ロックな台湾を熱狂させるロックな政治家、フレディ・リムって誰?
Same Stage, Different Feelings
議員とボーカルの共通点
ソニックの歌詞にあふれる台湾の神話や歴史は、どれもフレディにとって思い入れがあるテーマだが、実体験がないだけにこれまでは想像しながら歌詞を作ってきた。しかし議員になり、父親が死去し、子供が生まれるといった経験を経て、その複雑な感情や体験を基に作った18年のアルバム『政治』はそれまでのものとは違った。
「(政治的)課題をそのまま歌詞にするのは苦手だったが、これにはたくさんの感情を入れ込んだ。
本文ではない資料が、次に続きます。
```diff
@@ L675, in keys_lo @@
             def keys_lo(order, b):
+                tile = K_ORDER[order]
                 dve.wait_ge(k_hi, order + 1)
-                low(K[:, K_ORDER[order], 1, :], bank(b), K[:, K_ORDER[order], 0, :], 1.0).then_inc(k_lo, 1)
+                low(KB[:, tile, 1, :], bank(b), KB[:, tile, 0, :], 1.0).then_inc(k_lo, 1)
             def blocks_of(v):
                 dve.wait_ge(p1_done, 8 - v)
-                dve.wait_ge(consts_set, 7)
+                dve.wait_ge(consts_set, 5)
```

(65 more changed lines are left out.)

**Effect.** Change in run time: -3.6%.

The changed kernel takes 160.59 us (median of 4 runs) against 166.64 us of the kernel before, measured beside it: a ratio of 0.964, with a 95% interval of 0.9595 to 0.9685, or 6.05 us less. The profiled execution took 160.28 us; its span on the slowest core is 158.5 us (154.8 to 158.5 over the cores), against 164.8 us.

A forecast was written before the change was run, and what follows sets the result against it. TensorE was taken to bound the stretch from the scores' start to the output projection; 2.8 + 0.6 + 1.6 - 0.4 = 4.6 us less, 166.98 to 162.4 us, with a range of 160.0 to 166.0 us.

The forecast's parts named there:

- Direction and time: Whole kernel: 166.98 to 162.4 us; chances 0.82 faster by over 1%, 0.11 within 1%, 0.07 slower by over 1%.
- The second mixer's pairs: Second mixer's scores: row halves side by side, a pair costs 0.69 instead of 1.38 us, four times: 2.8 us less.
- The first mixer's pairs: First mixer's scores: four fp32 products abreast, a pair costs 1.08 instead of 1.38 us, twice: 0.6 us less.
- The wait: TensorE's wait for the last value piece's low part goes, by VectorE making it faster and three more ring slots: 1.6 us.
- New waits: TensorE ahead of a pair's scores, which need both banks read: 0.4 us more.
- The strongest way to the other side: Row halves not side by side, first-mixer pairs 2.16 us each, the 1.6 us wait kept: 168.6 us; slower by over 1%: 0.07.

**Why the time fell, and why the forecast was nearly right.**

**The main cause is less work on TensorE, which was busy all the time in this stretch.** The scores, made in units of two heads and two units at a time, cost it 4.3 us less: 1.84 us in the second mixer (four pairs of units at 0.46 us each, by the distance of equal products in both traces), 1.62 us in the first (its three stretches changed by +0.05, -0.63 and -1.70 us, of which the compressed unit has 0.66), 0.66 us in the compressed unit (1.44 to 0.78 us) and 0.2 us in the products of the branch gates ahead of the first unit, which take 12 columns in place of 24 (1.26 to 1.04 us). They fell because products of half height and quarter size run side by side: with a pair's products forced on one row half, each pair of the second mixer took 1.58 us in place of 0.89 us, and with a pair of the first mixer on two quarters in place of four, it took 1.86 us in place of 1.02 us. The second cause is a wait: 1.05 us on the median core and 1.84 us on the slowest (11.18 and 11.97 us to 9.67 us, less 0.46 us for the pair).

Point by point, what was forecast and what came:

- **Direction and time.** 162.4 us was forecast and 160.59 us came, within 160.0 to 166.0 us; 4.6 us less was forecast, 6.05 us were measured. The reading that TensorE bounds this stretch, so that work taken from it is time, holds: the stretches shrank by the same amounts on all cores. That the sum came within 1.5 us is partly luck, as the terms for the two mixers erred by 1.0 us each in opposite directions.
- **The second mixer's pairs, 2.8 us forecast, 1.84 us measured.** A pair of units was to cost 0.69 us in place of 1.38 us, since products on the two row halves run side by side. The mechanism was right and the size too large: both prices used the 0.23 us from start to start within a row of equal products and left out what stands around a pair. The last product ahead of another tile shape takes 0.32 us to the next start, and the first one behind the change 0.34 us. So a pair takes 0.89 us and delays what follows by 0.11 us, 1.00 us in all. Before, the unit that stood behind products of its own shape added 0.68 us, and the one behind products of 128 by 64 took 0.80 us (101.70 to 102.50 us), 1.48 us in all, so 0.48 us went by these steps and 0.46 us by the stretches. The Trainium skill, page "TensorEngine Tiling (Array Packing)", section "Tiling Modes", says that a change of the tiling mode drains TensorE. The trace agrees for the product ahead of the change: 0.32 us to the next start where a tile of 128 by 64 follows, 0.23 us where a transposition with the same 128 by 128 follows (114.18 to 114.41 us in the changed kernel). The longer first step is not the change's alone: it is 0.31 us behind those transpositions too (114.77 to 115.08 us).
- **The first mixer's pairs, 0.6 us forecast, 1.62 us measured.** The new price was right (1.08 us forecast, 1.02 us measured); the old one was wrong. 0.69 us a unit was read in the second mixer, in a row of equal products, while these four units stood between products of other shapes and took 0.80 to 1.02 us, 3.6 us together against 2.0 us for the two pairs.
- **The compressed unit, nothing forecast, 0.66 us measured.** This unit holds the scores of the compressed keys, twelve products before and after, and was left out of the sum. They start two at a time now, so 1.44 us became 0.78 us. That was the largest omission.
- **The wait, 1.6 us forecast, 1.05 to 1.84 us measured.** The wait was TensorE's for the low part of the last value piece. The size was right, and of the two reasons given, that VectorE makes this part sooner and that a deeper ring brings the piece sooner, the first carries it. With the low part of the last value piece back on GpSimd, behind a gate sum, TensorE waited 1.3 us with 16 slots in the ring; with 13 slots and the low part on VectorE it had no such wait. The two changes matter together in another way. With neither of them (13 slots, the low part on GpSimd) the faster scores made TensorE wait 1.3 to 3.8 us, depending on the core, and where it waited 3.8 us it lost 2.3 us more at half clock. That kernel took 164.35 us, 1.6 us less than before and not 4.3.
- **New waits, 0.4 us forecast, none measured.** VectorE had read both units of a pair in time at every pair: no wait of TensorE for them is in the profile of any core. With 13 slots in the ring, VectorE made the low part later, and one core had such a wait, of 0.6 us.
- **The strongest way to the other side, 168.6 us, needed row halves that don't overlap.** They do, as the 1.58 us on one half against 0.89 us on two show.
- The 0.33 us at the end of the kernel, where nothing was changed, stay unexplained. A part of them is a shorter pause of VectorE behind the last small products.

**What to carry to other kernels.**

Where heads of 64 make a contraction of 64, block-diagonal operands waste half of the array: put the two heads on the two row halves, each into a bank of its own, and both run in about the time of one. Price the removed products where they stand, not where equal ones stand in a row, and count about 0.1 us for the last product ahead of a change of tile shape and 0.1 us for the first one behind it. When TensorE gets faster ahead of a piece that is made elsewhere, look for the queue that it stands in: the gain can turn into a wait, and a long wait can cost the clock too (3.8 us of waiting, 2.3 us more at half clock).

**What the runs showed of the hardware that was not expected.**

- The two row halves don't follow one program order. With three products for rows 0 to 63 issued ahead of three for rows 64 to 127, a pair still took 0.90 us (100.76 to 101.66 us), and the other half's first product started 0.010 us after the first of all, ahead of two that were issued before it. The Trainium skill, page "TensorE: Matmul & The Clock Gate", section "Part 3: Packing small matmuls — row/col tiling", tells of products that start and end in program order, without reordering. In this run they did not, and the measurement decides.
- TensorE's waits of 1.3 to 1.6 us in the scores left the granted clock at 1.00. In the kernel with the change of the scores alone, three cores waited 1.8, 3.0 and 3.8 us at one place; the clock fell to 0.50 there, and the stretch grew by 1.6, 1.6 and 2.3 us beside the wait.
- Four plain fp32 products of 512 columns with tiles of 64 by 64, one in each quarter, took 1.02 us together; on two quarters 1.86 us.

怒りや悲しみ、そしてわずかな希望も」『政治』には中国による圧力と高まる懸念を反映した曲が含まれている。「歴史の中に自分の気持ちによく似た感情を見つけた。聴き手も感情的に共感できる作品だ」と、フレディは言う。
デスメタルバンドのボーカルも議員も、フレディにとって本質は同じだ。「ツアーが始まると毎回20〜30回の公演がある。本気で感情を込めなければ何回も歌うのは難しいし、エネルギーを放つこともできない」。同様に、議員として自分の理念を本気で信じなければ、法案を通せないし、演説のエネルギーも不足する。
違いもある。音楽は縁のものであり、聴き手が理解できなかったり、気に入ってくれなかったりするならそれでもいい。しかし議員は「それでいい」が通用しないのだ。世界的に注目された同性婚法案の策定にも参加したが、起案するときは成立まで3年もかかるとは思わず、より広い視野で物事を進めるべきということを学んだ。
43歳のフレディはよく「若手」と言われる。だが、40代をまだ若手と言うなら、政界は社会より20年ほど老いていることになる。こんな政界がどうして若者のことを考えることができるのか──。
この局面を変えようとしたのも、フレディが政治家になるきっかけだった。「(自分は)音楽だけをやり続け、若者に政治家になれと説得するのは無理。僕が先に(政界に)進み、先頭に立って懸け橋となり、若者の居場所を開拓し、彼らが入れるように土台をつくり、変革する」。
今回、フレディの議会活動の補佐を務めていた27歳の賴品妤(ラ イ・ピンユィ)が立法委員に当選した。今の台湾の若者にとって、台湾は初めから独立した、中国とは違う国だ。
普段は政治への関心は少ないが、主権と自由が侵害されると抵抗の声を響かせる。歴史の重荷を背負った高齢者たちと違い、彼らにとってこれは正解・不正解がはっきりした簡単な問題だ。